La lluvia no siempre limpia; a veces, sólo encharca (mis pulmones, ahora mismo). Vi cómo se acercaban las nubes, preñadas de llanto, pero seguí negando la inminencia del diluvio. La esperanza es lo último que se pierde, pero cuán rápido se evapora cuando el desastre se quita la máscara y muestra su sádica ineludibilidad. Me ahogo. Soy un buzo a quince metros de profundidad y sin botella de oxígeno. Debería subir a la superficie, pero hace tiempo que dejé de distinguir el cielo de la tierra. ¿Y si siempre hubiera sido una criatura abisal? ¿Y si para poder respirar sólo he de hundirme un poco más? No me duele el diluvio, sino que tu sonrisa ya no me sirva de tabla de salvación. Te marchaste tan despacio que cuando quise seguir tu rastro tres inviernos habían sepultado ya todas tus huellas. Si al menos en alguno de ellos hubiese nevado... No hace frío, sólo viento y ausencia y barro bajo los pies. Tu pérdida ha inundado mi sangre de dióxido de carbono, contaminando mis células con el recuerdo de lo que pudo ser. La tarde es una cortina de agua y yo un pañuelo empapado que el actor principal abandonó sobre el escenario, el puñado de versos que no se dignó a declamar, la actriz secundaria a la que ni siquiera acertó a mirar. No te preocupes. Aunque regresaras, yo ya no sabría volver.

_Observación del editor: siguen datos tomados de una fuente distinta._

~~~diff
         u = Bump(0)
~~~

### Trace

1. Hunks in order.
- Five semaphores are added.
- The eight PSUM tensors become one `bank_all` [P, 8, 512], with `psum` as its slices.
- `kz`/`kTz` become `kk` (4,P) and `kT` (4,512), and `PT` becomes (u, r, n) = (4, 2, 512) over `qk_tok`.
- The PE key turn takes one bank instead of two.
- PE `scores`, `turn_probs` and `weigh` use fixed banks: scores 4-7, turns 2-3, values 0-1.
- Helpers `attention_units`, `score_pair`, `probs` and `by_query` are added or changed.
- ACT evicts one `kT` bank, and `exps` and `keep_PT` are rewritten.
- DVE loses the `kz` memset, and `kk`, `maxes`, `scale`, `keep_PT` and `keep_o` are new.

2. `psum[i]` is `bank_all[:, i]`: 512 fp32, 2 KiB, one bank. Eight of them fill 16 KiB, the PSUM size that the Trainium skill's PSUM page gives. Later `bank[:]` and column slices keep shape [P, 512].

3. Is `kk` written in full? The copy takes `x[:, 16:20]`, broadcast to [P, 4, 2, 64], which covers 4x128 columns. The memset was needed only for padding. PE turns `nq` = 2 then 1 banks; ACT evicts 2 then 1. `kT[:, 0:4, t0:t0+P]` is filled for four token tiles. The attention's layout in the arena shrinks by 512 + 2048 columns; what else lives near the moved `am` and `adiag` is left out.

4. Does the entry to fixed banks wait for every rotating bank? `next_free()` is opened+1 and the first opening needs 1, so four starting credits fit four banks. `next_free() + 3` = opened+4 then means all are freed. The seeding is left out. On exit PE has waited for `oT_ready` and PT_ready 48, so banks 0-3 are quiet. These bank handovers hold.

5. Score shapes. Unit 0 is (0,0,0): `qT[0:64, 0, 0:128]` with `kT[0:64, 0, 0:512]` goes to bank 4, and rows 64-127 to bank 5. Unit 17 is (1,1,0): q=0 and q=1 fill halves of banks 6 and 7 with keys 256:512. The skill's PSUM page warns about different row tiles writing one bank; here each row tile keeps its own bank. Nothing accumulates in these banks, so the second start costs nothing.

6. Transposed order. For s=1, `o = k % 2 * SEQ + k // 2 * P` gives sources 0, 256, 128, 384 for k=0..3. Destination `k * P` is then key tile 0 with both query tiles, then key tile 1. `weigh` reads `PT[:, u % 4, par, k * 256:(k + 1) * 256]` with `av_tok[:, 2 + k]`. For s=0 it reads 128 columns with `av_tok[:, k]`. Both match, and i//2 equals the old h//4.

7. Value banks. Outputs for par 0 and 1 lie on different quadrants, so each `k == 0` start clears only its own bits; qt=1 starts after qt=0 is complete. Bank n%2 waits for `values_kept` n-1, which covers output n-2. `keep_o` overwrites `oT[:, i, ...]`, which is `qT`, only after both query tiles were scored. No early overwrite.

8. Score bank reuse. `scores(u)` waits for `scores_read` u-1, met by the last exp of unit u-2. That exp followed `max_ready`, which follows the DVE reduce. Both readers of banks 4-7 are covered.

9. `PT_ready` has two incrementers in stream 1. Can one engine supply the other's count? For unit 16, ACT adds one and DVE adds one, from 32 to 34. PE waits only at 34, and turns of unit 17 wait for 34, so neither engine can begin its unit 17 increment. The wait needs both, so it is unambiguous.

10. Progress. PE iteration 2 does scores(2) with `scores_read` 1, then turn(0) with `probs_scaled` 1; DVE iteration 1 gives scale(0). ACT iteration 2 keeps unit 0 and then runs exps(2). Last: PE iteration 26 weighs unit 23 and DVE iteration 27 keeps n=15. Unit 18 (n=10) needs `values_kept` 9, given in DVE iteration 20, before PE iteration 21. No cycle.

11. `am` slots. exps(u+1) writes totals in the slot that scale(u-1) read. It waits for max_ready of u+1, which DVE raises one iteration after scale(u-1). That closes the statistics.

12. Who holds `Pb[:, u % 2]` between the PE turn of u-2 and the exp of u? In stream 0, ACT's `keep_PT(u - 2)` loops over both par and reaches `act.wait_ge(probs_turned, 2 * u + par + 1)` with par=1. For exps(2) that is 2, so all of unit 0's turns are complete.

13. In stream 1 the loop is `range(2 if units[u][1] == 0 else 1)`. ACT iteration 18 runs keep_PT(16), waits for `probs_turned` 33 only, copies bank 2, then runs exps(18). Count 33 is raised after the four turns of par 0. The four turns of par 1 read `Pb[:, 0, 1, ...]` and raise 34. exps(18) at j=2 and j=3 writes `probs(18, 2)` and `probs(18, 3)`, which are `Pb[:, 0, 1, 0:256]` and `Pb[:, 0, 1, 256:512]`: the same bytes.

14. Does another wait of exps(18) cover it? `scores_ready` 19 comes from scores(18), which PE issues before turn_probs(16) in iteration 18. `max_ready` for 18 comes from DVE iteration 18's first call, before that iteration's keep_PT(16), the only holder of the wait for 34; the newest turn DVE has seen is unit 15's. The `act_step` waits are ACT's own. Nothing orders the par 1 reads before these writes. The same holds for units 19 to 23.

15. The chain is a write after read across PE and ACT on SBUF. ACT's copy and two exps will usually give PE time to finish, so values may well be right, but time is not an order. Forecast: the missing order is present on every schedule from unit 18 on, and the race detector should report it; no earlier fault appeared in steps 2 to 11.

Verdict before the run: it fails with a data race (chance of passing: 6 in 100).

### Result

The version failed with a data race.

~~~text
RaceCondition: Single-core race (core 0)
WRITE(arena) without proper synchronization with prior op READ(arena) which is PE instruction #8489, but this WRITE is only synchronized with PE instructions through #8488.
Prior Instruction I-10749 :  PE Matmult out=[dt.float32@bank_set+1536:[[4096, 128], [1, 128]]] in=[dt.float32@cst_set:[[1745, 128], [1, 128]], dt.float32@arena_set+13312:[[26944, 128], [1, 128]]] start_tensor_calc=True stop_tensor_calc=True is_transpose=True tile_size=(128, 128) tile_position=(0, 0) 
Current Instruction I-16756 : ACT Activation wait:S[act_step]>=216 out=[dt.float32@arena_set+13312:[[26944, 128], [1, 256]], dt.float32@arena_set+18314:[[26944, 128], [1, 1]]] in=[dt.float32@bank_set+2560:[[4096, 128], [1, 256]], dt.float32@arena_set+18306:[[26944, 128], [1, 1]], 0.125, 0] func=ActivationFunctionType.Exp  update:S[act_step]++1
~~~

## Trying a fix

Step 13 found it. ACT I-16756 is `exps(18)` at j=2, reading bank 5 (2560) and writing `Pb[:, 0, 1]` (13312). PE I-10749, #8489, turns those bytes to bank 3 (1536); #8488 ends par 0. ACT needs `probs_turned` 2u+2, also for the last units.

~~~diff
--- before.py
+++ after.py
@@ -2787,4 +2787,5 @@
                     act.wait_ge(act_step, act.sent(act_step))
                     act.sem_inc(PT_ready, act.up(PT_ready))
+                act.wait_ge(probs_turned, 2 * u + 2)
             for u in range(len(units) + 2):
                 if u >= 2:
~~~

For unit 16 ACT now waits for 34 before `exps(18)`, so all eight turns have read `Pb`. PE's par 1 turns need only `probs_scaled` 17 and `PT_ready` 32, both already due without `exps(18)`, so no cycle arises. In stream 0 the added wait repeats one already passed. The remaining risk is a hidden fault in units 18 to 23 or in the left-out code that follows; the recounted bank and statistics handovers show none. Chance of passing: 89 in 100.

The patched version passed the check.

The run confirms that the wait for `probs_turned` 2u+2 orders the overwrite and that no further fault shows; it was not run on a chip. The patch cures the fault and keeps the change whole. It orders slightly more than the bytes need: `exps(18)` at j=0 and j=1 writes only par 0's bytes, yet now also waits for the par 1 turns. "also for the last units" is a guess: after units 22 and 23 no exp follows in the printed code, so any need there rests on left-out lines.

domingo, 12 de abril de 2020

Septiembre (I)

El calor de tu cuerpo sobre el mío. Tu respiración acompasada al vaivén de mi pulmón. Ni un solo milímetro de carne contorsionado de tensión. Por favor no permitas que fallezca este momento. Es curioso cómo el verdadero amor nunca aplasta, sólo aligera, no importa cuántas decenas de kilos reposen sobre ti. Un sofá, dos ilusos dormidos ajenos al ronquido del tiempo que corre en nuestra contra (la lluvia inundando el exterior). No hace falta que te diga que te quiero. Resulta más que evidente para cualquiera de las cuatro paredes de esta incrédula habitación. Yo tampoco necesito que verbalices aquello que ya sé. ¿En qué momento certificamos la banalidad de las palabras? Y, sin embargo, mañana volverás a preguntarme por qué tengo que marcharme y yo te miraré a los ojos y recitaré un atajo de razones sin razón que no creerás (tampoco yo).